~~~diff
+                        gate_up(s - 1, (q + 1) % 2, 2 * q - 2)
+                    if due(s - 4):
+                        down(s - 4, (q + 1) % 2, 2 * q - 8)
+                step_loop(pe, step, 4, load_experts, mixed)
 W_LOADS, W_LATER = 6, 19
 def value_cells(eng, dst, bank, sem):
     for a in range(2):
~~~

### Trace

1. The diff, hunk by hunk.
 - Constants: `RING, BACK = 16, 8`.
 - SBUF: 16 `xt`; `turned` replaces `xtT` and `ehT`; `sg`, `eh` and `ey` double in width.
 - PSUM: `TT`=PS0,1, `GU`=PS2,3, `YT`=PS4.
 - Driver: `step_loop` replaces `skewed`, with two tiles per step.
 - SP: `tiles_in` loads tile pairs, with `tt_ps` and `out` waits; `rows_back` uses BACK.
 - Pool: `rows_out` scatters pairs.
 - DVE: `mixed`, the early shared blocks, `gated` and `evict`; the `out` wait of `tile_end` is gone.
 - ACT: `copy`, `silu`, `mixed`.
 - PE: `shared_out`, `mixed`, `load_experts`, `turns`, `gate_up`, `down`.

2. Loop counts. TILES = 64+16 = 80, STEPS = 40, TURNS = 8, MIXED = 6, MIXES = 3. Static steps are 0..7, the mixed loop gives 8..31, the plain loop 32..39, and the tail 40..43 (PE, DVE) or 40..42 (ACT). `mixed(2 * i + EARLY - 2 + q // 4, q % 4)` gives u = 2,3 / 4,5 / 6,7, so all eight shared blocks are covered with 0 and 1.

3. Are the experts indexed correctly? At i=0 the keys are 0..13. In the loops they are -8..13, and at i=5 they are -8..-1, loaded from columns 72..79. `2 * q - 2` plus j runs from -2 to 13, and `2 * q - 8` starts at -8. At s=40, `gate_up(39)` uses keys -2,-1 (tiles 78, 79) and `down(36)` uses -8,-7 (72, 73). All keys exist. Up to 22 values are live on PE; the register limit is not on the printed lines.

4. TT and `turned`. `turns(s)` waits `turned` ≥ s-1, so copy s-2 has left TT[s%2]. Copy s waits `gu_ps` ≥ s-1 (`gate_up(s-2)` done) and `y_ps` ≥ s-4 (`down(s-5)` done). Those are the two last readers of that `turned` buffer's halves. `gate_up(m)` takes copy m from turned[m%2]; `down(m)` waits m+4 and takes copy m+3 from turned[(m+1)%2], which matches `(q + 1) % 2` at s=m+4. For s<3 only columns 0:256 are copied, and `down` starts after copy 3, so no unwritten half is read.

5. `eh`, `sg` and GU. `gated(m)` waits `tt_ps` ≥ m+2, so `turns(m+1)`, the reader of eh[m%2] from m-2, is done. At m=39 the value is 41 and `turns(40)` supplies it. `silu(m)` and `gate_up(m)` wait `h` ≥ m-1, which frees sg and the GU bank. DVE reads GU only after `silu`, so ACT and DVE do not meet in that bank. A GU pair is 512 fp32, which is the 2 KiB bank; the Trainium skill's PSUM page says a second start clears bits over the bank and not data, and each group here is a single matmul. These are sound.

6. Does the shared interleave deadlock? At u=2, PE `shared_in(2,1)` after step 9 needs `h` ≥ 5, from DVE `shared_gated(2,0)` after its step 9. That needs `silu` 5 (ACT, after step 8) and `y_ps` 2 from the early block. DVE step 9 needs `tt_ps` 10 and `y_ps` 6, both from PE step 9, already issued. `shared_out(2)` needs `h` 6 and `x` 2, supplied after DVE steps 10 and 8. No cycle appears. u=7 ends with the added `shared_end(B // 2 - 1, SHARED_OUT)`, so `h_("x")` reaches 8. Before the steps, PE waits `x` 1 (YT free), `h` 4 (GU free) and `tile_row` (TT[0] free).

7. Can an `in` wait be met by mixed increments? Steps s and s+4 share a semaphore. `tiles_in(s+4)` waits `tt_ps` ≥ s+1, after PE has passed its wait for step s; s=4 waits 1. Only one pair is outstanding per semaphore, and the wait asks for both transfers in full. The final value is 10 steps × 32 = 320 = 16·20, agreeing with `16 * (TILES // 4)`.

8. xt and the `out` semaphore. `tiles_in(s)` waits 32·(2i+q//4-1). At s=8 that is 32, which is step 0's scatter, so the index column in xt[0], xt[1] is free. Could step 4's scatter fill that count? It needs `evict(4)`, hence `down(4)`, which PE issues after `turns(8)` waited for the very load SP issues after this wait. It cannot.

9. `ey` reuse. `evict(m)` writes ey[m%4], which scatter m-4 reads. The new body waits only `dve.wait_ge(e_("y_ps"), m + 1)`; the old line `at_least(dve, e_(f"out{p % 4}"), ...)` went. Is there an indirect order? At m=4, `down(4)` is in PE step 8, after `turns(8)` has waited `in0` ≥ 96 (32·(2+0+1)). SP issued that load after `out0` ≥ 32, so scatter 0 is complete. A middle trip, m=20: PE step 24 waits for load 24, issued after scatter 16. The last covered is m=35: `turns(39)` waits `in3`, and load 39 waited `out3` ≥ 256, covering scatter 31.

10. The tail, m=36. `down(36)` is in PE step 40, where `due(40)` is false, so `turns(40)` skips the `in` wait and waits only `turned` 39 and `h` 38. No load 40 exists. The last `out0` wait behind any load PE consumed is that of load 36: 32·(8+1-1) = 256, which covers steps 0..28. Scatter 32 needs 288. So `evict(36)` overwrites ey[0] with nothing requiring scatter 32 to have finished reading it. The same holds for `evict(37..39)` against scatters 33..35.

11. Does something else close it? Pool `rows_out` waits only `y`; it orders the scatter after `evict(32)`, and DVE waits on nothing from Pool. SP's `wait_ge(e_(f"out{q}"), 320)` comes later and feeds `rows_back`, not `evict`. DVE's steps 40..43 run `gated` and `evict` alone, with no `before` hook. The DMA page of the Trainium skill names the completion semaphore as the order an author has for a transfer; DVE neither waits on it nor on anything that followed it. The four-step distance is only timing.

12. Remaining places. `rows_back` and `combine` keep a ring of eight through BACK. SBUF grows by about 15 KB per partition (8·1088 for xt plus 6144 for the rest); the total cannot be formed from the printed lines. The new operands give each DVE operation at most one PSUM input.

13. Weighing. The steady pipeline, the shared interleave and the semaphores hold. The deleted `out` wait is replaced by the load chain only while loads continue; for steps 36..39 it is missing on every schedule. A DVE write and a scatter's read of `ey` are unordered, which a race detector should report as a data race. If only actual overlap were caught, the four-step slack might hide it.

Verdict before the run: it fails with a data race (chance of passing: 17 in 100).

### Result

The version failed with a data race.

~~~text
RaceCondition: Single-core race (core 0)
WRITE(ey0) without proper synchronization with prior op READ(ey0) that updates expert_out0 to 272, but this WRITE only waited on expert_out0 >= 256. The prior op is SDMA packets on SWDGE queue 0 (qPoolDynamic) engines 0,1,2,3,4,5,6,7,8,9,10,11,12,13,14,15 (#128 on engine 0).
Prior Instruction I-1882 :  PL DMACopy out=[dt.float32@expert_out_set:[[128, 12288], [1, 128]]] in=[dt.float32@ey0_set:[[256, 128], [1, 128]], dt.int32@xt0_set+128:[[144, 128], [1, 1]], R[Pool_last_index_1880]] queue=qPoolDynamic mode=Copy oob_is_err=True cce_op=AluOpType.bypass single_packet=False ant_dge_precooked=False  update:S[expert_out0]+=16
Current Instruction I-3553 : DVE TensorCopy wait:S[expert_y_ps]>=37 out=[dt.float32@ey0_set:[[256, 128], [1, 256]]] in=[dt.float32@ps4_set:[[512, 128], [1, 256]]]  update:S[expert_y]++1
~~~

——————————

Task brief: State how many lines of the listing contain the word "printed", giving the number by itself.

Answer for this exercise: 2